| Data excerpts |
━━━━━━

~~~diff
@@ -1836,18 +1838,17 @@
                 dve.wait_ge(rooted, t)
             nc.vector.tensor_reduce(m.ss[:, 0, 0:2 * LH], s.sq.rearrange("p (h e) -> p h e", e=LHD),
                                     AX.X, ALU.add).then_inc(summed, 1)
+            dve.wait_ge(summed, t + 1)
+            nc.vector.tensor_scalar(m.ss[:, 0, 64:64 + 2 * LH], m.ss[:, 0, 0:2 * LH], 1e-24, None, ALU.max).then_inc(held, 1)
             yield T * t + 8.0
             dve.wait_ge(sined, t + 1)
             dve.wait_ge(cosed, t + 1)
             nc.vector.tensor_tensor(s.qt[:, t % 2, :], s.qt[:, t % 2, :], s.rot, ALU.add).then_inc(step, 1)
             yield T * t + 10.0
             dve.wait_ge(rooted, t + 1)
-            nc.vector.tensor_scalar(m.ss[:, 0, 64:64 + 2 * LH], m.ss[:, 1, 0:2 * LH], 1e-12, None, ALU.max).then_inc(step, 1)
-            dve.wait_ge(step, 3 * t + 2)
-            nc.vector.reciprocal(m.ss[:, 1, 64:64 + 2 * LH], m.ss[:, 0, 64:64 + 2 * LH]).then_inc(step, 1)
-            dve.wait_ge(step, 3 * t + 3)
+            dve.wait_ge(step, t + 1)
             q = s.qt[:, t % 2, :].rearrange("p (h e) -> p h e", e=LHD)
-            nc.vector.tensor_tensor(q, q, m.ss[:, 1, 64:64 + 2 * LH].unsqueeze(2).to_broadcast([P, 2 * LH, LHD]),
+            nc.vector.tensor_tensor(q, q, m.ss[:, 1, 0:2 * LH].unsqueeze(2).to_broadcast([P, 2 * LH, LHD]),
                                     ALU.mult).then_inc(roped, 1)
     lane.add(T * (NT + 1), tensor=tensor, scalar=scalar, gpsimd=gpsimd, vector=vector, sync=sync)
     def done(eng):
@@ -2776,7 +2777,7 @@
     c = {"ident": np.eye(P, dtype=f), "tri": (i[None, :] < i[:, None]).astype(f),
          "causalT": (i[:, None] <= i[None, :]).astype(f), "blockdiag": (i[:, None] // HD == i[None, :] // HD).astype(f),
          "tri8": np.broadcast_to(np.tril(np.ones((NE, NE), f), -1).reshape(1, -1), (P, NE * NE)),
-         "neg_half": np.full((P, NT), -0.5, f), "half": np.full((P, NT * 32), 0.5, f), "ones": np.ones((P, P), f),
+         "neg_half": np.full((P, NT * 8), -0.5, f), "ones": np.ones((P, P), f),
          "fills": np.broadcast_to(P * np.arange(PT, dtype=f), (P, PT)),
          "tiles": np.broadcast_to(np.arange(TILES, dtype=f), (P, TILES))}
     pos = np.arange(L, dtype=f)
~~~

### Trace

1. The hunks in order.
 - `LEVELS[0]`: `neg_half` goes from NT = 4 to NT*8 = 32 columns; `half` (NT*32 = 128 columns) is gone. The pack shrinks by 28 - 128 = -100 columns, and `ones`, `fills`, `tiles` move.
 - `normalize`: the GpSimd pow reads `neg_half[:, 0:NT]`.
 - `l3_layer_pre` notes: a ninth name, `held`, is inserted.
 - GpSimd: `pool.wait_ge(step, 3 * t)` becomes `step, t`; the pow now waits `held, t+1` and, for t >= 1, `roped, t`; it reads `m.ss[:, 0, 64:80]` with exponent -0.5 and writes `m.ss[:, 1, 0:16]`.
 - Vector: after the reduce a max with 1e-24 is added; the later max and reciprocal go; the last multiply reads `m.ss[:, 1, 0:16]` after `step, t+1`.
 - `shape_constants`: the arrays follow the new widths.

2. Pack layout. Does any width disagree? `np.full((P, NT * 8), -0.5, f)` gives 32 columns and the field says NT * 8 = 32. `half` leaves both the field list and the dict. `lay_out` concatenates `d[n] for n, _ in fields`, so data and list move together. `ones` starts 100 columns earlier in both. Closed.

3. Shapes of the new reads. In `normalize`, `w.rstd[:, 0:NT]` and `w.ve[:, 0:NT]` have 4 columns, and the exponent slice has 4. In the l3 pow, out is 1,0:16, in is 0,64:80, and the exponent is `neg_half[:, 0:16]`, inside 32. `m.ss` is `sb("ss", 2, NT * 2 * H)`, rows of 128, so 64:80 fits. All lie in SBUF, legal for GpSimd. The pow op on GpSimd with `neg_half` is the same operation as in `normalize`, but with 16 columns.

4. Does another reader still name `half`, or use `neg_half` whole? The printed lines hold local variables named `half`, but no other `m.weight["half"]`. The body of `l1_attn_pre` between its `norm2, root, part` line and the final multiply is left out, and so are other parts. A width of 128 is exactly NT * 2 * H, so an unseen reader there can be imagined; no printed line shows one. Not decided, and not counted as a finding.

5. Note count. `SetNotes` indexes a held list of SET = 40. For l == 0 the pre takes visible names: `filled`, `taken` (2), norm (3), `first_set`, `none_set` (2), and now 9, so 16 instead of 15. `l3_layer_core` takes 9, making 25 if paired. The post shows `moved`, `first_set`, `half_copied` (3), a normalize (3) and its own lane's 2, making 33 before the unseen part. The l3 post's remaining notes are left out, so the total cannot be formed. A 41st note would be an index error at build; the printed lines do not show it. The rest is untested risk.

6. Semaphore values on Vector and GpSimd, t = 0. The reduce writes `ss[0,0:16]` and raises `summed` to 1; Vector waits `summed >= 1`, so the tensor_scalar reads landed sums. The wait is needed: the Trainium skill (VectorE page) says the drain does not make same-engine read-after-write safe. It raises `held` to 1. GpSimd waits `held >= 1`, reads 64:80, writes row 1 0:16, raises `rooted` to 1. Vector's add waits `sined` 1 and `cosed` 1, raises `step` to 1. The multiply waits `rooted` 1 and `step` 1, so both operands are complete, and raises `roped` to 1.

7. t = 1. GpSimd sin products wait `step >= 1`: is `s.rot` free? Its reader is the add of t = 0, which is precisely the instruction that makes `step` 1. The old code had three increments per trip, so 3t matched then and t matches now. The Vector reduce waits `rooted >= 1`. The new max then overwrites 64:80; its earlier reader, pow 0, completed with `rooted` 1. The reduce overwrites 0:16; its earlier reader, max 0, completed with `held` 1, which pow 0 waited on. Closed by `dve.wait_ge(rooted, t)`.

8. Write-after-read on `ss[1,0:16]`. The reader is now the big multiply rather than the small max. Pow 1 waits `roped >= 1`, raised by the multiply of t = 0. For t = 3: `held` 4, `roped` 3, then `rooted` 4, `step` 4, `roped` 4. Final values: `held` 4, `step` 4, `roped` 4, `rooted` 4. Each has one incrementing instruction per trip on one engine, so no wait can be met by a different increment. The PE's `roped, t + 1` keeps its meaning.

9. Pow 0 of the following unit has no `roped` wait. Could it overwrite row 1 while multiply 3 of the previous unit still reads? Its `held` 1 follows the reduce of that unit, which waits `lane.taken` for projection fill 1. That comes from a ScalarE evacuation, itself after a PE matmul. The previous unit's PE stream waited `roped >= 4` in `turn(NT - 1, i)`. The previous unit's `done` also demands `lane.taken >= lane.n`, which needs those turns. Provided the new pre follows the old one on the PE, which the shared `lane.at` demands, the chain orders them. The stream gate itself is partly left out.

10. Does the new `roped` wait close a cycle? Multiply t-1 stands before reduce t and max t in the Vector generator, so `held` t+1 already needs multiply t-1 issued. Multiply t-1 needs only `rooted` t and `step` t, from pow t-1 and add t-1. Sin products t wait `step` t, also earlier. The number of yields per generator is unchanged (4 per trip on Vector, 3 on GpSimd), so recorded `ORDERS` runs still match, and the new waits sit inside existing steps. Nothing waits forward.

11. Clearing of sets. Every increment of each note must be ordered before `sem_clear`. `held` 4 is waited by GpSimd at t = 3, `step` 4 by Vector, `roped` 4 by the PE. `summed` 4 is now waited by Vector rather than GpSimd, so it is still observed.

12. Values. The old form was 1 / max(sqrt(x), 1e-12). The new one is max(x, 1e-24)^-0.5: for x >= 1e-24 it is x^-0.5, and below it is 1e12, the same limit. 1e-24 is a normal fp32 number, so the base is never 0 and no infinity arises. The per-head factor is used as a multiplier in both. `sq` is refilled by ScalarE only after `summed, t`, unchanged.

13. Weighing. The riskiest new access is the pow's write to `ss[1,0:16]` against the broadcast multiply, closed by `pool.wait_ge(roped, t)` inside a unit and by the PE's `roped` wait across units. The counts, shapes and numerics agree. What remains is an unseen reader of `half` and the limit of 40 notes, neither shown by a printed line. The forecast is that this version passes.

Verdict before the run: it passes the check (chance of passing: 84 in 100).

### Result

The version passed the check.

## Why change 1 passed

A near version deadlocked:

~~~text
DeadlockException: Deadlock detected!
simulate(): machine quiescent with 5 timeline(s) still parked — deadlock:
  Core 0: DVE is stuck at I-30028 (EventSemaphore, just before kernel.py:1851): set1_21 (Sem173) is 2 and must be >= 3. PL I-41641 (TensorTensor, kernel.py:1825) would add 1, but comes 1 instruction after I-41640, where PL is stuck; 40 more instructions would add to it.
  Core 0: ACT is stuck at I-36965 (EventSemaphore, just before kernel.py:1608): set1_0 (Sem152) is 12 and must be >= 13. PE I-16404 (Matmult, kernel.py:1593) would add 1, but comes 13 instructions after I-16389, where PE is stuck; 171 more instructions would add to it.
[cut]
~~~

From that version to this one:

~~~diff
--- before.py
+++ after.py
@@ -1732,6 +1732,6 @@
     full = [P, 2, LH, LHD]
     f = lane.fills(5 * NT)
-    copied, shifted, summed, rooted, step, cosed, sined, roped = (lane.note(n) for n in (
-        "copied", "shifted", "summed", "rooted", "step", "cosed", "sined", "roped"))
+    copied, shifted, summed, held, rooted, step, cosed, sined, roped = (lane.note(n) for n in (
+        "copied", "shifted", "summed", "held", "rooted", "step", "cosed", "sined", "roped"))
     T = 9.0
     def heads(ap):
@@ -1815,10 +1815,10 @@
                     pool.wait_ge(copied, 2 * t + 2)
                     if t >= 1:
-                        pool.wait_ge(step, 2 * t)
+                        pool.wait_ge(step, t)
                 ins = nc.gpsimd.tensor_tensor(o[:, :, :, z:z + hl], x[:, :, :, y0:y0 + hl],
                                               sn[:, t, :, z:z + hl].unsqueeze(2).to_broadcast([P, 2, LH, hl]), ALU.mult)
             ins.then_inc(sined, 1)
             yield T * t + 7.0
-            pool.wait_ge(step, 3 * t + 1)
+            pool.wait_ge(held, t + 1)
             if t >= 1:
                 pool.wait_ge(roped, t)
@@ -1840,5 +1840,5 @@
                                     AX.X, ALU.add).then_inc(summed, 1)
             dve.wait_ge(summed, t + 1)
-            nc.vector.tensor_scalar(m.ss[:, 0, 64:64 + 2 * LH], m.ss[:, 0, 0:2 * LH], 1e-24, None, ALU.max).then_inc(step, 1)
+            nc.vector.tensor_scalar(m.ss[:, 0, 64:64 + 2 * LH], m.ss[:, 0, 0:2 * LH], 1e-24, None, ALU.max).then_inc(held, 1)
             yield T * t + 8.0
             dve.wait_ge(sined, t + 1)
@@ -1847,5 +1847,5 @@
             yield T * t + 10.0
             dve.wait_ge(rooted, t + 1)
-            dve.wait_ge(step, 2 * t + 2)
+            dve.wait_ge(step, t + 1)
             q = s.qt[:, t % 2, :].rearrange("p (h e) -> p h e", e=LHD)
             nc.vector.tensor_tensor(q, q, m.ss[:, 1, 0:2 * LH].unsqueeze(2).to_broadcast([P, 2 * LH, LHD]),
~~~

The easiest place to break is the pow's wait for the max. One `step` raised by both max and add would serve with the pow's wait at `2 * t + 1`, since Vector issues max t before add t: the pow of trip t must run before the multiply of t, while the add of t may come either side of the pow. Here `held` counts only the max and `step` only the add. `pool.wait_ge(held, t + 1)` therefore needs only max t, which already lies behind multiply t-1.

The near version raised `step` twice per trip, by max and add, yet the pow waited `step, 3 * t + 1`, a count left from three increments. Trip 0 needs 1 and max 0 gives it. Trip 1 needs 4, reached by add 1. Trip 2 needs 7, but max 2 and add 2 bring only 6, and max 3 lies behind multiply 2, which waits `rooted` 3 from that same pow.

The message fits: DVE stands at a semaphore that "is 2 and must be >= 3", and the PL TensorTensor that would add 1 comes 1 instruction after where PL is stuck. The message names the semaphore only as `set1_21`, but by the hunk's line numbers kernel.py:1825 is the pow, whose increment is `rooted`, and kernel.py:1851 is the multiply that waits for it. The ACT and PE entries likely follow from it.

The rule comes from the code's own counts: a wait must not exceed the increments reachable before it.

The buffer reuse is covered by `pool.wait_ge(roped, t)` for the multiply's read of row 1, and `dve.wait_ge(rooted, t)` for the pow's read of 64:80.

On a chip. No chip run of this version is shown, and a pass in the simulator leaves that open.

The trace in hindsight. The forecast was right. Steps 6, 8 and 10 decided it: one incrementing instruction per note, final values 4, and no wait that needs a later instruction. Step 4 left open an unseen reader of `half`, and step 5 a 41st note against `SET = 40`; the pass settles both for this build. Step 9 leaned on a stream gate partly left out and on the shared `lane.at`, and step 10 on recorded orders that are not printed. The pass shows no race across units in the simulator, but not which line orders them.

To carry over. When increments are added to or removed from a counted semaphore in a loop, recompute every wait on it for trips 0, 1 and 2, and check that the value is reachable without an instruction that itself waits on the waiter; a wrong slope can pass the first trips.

━━━━━━

| Task directions |
What lines in the entries above include the string "passes"? Return each one.

| Solution to this problem |
13. Weighing. The riskiest new access is the pow's write to `ss[1,0:16]` against the broadcast multiply, closed by `pool.wait_ge(roped, t)` inside a unit and by the PE's `roped` wait across units. The counts, shapes and numerics agree. What remains is an unseen reader of `half` and the limit of 40 notes, neither shown by a printed line. The forecast is that this version passes.
Verdict before the run: it passes the check (chance of passing: 84 in 100).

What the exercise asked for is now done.